There’s an increasing chasm dividing the modern web. On one side, the 
commercial, monopolies-riddled, media-adored web. A web which has only 
one objective: making us click. It measures clicks optimise clicks, 
generates clicks. It gathers as much information as it could about us 
and spams every second of our life with ads, beep, notifications, 
vibrations, blinking LEDs, background music and fluorescent titles.

A web which boils down to Idiocracy in a Blade Runner landscape, a 
complete cyberpunk dystopia.

Then there’s the tech-savvy web. People who install adblockers or 
alternative browsers. People who try alternative networks such as 
Mastodon or, God forbid, Gemini. People who poke fun at the modern web 
by building true HTML and JavaScript-less pages.

Between those two extremes, the gap is widening. You have to choose your 
camp. When browsing on the "normal web", it is increasingly required to 
disable at least part of your antifeatures-blockers to access content.

Most of the time, I don’t bother anymore. The link I clicked doesn’t 
open or is wrangled? Yep, I’m probably blocking some important third- 
party JavaScript. No, I don’t care. I’ve too much to read on a day 
anyway. More time for something else. I’m currently using kagi.com as my 
main search engine on the web. And kagi.com comes with a nice feature, a 
"non-commercial lens" (which is somewhat ironic given the fact that Kagi 
is, itself, a commercial search engine). It means it will try to 
deprioritize highly commercial contents. I can also deprioritize 
manually some domains. Like facebook.com or linkedin.com. If your post 
there, I’m less likely to read you. I’ve not even talked about the few 
times I use marginalia.nu.

Something strange is happening: it’s not only a part of the web which is 
disappearing for me. As I’m blocking completely google analytics, every 
Facebook domain and any analytics I can, I’m also disappearing for them. 
I don’t see them and they don’t see me!

Think about it! That whole "MBA, designers and marketers web" is now 
optimised thanks to analytics describing people who don’t block 
analytics (and bots pretending to be those people). Each day, I feel 
more disconnected from that part of the web.

When really needed, dealing with those websites is so nerve breaking 
that I often resort to… a phone call or a simple email.
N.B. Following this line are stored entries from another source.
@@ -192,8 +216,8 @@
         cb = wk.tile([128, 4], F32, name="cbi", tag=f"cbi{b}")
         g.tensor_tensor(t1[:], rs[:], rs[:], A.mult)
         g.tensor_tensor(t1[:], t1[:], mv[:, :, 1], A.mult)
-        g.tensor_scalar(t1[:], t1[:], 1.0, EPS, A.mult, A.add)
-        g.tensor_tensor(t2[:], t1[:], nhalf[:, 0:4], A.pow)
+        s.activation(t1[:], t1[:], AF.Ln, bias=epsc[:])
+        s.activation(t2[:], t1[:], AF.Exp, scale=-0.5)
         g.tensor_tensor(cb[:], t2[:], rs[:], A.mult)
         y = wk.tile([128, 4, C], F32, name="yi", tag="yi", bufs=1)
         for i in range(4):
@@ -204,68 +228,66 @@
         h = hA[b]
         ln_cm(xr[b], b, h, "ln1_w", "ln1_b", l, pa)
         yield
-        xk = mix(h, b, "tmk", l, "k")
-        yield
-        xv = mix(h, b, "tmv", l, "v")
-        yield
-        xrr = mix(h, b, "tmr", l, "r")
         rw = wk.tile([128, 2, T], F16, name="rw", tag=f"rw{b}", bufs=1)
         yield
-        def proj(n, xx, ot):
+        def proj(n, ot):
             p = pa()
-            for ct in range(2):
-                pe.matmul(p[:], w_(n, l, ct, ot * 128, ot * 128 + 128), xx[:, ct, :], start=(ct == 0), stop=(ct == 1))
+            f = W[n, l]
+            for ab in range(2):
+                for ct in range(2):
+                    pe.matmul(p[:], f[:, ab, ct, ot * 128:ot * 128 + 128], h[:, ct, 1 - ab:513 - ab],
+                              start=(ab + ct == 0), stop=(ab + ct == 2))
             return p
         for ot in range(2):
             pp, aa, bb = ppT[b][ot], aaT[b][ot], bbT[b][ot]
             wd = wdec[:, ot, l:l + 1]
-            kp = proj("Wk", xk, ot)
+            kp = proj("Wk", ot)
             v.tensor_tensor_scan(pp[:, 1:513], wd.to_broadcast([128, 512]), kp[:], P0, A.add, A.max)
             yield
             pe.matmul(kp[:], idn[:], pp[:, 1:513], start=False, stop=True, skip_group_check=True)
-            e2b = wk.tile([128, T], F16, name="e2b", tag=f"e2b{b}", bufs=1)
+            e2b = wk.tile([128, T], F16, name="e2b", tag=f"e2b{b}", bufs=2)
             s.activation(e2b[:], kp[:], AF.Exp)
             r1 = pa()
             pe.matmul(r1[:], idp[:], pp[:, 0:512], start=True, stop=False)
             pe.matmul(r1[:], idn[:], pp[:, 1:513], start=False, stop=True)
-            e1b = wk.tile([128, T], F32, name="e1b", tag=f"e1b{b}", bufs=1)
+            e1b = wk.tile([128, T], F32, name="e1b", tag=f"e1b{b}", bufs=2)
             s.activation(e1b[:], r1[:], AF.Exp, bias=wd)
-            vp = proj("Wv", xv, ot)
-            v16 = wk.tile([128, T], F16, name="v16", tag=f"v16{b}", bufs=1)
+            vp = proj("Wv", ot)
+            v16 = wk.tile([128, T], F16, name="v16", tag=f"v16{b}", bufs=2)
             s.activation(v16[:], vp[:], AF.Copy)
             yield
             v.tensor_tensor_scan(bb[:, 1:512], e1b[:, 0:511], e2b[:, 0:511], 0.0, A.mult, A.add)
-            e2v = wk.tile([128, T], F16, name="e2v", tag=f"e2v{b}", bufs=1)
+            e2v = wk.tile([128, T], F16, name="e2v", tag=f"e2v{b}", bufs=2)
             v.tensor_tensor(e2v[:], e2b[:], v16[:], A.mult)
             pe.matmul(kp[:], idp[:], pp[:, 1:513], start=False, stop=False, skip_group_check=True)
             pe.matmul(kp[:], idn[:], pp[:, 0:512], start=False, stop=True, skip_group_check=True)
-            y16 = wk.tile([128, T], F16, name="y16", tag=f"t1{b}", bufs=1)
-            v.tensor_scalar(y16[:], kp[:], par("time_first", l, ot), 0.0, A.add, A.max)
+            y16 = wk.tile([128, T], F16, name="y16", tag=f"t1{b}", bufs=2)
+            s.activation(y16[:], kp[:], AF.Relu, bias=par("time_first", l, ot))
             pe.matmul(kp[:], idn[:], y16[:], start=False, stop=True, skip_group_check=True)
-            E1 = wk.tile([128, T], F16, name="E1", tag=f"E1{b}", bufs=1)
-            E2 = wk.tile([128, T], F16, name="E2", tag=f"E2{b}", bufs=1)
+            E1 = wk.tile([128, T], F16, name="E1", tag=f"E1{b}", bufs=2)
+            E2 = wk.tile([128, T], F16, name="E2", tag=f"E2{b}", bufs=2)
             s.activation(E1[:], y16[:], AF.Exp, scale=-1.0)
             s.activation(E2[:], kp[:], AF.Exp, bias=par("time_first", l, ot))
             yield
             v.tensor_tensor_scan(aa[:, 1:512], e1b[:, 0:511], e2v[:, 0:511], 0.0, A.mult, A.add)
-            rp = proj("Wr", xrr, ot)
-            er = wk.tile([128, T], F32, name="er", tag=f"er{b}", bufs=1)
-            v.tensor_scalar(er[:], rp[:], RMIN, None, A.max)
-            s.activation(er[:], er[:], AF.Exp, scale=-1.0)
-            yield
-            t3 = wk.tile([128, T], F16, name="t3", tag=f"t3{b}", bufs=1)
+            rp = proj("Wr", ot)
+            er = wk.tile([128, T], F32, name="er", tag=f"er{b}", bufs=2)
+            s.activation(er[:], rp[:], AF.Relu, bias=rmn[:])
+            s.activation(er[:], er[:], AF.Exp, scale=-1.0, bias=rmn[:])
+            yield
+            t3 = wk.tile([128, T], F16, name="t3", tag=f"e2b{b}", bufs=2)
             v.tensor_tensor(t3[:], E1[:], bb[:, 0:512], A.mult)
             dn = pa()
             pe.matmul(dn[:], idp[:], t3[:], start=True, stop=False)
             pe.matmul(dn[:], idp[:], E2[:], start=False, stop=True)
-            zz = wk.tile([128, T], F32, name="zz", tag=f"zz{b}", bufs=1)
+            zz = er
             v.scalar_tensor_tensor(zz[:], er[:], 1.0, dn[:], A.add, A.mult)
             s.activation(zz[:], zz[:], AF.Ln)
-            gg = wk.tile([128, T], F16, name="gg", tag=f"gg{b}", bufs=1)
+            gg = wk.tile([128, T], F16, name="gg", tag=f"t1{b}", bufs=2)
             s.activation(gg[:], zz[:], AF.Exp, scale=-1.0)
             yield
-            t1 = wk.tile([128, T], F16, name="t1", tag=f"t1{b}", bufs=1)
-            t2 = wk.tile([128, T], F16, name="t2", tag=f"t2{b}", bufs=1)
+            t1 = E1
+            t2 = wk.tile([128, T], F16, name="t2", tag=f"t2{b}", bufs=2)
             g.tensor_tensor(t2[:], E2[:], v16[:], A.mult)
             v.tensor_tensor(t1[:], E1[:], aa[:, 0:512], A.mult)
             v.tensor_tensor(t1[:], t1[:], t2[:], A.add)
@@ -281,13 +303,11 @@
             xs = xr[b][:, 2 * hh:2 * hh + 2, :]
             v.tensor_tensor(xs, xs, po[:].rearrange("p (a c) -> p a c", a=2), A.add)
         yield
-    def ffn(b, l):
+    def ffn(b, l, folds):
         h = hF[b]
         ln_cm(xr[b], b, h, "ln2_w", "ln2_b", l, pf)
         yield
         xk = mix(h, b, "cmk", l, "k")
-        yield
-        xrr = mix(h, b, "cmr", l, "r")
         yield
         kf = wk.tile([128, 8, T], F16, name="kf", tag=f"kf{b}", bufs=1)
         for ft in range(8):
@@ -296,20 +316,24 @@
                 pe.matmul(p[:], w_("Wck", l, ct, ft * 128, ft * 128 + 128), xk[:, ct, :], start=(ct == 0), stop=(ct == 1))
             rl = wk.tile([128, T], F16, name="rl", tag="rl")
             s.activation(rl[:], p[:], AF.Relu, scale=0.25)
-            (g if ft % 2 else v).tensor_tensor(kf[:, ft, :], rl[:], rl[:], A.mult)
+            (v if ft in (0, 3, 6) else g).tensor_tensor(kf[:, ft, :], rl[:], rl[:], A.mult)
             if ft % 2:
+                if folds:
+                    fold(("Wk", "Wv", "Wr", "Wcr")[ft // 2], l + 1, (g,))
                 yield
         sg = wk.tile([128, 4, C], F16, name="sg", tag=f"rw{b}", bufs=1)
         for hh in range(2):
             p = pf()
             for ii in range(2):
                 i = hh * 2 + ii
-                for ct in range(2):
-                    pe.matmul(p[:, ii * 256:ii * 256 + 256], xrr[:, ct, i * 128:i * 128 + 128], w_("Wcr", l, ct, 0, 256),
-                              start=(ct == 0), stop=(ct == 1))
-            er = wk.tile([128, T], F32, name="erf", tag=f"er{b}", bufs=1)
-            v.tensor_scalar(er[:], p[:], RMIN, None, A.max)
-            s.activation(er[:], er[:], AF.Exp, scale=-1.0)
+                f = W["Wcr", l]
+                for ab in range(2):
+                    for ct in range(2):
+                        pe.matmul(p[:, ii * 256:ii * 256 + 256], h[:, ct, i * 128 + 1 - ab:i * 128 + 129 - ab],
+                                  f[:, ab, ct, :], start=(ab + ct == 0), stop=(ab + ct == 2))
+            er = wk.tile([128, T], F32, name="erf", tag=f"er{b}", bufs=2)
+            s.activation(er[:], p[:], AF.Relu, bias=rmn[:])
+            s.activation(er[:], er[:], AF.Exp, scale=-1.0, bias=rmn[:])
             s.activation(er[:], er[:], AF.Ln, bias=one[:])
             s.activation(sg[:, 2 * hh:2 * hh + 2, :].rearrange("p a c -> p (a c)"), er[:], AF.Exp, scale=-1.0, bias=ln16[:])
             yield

I signed my 
mobile phone contract by exchanging emails with a real person because 
the signup was not working. I phone to book hotels when it is not 
straightforward to do it in the web interface or if creating an account 
is required. I hate talking on the phone but it saves me a lot of time 
and stress. I also walk or cycle to stores instead of ordering online. 
Which allows me to get advice and to exchange defective  items without 
dealing with the post office.

Despite breaking up with what seems to be "The Web", I’ve never received 
so many emails commenting my blog posts. I rarely had as many 
interesting online conversations as I have on Mastodon. I’ve tenth of 
really insightful contents to read every day in my RSS feeds, on Gemini, 
on Hacker News, on Mastodon. And, incredibly, a lot of them are on very 
minimalists and usable blogs. The funny thing is that when non-tech 
users see my blog or those I’m reading, they spontaneously tell me how 
beautiful and usable they are. It’s a bit like all those layers of 
JavaScript and flashy css have been used against usability, against 
them. Against us. It’s a bit like real users never cared about "cool 
designs" and only wanted something simple.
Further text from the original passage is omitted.